There are some cases of bio-metallic materials, as hinted at by the comments. But these are relatively small amount of metal.
It's not that there is a lack of metal available. Iron in particular is the fourth most common element in the earth's crust. Most soil that has a reddish color has iron in it. There are several reasons you don't see iron exoskeletons on animals all the time.
Firstly, metallic iron (in chemistry terms, fully reduced, oxidation state 0) has a high energetic cost to create.
Iron is the second most common metal after aluminum on the earth's crust but it's almost entirely present in oxidized states - that's to say: as rust. Most biological iron functions in the +2/+3 oxidation state, which is more similar to rust than metal. Cytochromes and haemoglobin are examples of how iron is more valuable as a chemically active biological agent than a structural agent, using oxidized iron ions as they do. Aluminium, the most common metal on Earth, has relatively little biological activity - one might assume because its redox costs are even higher than iron.

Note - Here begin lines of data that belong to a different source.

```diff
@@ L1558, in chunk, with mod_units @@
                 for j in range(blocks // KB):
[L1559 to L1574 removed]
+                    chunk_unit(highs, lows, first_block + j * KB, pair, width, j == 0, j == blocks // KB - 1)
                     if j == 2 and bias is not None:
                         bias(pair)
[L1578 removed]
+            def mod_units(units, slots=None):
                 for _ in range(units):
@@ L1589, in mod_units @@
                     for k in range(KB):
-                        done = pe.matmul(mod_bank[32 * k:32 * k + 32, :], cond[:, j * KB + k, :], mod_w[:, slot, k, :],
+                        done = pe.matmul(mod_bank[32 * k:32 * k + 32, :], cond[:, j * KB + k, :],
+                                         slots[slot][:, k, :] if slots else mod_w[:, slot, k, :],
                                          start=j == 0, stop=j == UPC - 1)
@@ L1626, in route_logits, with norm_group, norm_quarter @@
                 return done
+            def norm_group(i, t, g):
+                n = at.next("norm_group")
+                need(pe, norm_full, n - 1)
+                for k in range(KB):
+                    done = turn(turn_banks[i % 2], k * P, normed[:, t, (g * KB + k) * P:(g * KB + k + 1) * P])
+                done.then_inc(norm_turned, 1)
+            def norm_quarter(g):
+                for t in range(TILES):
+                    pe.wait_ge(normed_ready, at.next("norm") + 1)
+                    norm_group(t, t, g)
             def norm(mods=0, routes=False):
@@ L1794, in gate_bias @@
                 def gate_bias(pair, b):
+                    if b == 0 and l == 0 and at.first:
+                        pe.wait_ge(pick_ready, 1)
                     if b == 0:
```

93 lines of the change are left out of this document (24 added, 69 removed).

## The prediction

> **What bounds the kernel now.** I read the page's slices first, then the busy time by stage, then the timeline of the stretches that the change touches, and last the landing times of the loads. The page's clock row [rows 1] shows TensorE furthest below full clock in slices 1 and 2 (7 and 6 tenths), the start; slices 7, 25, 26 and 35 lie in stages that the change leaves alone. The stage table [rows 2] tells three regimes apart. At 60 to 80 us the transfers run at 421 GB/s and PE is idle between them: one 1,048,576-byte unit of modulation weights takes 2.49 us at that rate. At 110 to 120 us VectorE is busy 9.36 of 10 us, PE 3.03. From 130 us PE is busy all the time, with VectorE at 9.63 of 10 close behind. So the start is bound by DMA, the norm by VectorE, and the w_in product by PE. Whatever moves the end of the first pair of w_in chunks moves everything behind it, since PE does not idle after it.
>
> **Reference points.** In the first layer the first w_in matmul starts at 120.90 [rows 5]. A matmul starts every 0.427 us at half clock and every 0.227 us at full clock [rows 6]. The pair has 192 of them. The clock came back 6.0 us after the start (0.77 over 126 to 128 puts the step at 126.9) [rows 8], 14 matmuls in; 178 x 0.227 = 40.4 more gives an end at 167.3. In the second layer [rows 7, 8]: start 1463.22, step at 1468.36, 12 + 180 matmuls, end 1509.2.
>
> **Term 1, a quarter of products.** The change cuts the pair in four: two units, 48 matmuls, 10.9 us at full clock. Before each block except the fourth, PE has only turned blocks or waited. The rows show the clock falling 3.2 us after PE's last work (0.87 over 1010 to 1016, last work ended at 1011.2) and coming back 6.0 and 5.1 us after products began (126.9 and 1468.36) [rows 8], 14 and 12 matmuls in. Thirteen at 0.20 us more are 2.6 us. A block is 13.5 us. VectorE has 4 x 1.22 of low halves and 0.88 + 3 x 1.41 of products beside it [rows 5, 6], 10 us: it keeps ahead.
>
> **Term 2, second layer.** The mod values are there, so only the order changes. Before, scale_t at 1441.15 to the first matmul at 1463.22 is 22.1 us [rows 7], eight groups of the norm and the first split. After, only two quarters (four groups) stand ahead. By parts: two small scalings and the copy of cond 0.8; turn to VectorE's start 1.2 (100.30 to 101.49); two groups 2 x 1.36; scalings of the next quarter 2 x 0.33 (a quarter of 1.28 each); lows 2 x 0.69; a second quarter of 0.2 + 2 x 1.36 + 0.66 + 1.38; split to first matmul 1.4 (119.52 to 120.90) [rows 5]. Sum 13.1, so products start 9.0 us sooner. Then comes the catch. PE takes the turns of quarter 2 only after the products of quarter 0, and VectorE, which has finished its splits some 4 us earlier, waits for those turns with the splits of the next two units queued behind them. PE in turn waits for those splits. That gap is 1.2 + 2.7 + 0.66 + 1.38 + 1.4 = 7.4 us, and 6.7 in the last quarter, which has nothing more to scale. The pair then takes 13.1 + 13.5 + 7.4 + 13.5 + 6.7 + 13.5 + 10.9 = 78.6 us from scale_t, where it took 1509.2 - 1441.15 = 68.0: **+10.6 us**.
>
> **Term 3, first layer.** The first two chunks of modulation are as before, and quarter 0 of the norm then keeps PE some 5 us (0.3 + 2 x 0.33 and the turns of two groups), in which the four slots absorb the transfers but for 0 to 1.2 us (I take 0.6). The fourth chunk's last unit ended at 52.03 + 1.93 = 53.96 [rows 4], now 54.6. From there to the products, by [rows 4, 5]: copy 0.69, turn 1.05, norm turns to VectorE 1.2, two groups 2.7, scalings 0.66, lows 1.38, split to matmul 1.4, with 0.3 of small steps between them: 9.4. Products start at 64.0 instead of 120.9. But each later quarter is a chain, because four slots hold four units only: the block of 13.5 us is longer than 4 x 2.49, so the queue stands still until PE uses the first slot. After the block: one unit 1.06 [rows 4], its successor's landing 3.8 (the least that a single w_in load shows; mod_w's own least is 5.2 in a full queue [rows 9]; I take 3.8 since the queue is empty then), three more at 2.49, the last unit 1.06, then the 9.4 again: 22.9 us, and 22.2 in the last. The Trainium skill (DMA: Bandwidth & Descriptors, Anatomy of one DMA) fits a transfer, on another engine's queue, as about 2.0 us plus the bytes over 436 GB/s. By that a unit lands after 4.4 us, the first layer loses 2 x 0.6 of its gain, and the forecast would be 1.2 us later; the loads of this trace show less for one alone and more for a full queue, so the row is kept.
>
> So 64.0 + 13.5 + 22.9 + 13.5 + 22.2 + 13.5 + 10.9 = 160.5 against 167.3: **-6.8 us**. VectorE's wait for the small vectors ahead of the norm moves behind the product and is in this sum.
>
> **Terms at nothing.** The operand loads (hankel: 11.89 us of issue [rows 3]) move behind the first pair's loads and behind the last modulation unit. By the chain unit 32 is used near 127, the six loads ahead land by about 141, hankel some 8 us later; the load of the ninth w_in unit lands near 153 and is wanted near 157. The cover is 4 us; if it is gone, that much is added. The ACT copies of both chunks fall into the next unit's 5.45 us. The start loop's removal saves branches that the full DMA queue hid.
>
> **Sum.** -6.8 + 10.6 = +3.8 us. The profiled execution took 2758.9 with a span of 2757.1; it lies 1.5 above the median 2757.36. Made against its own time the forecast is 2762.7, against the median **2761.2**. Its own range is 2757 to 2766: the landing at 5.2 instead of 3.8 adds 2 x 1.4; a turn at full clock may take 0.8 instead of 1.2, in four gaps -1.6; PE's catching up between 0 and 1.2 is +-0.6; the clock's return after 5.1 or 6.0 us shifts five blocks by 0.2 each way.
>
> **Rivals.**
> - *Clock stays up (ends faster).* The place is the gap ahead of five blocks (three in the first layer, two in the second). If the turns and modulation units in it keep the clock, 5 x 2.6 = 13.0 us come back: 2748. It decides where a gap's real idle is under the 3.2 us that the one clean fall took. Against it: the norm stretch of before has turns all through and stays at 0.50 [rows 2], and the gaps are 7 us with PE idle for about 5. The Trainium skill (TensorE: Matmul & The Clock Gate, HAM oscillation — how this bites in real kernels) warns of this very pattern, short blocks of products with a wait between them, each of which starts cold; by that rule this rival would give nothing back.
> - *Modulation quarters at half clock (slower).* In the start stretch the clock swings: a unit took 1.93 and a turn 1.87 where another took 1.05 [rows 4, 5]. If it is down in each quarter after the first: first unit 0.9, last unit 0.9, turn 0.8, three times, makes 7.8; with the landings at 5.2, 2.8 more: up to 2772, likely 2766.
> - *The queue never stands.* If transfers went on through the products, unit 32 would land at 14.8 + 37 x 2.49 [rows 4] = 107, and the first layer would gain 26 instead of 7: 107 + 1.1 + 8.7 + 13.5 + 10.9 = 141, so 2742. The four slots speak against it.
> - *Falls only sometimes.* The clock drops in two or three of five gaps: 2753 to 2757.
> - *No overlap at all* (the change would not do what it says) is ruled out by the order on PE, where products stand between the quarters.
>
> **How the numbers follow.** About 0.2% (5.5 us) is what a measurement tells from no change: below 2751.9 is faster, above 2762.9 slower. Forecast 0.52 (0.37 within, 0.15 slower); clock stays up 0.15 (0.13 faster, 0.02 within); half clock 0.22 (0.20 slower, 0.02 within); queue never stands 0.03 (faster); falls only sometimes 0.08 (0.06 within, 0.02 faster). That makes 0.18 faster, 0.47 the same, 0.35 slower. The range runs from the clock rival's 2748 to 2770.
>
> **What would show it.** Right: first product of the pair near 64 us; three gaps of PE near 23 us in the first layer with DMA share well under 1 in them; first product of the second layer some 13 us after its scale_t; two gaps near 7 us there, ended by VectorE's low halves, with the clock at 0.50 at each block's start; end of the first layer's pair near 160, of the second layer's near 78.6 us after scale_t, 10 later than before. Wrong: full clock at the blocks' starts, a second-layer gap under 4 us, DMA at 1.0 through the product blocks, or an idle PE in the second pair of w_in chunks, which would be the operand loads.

As to why reduced biometal doesn't show up very often, inability of biological systems to deposit reduced (metallic) metals is not one of them. There are cases of admittedly small pieces of reduced metal being produced by biological systems. The Magnetosomes in magnetotactic bacteria are mentioned, but there are also cases of reduced gold being accumulated by microorganisms.
Bone and shell are examples of biomineralization where the proteins depositing the calcium carbonate or other minerals in the material are structured by the proteins to be stronger than they would be as a simple crystal. most of the examples here have very little or no metal, but rather minerals like the Chrysomallon squamiferum cited by @navyguymarko and @loki'sbane here. The Iron Sulfide looks metallic but it is a mineral, akin to a bone.
While iron skeletons might seem to be an advantage, they are electrochemically unstable - oxygen and water will tend to oxidize (rust) them quickly and the organism would have to spend a lot of energy keeping it in working form. Electrical conductivity sounds useful, but the nervous system favors exquisite levels of control over bulk current flow, even in cases like electric eels, whose current is produced by gradients from acetylcholine.
What's more, biological materials actually perform as well as or better than metal when they need to. Spider silk has a greater tensile strength than steel (along the direction of the thread). Mollusk shells are models for tank armor - they are remarkably resistant to puncture and breakage. Bone is durable for most purposes and flexible in addition.
The time it would take for metallized structures to evolve biologically are likely too long. By the time the metalized version of an organ or skeleton got started, the bones, shells and fibers we know probably have a big lead and selective advantage.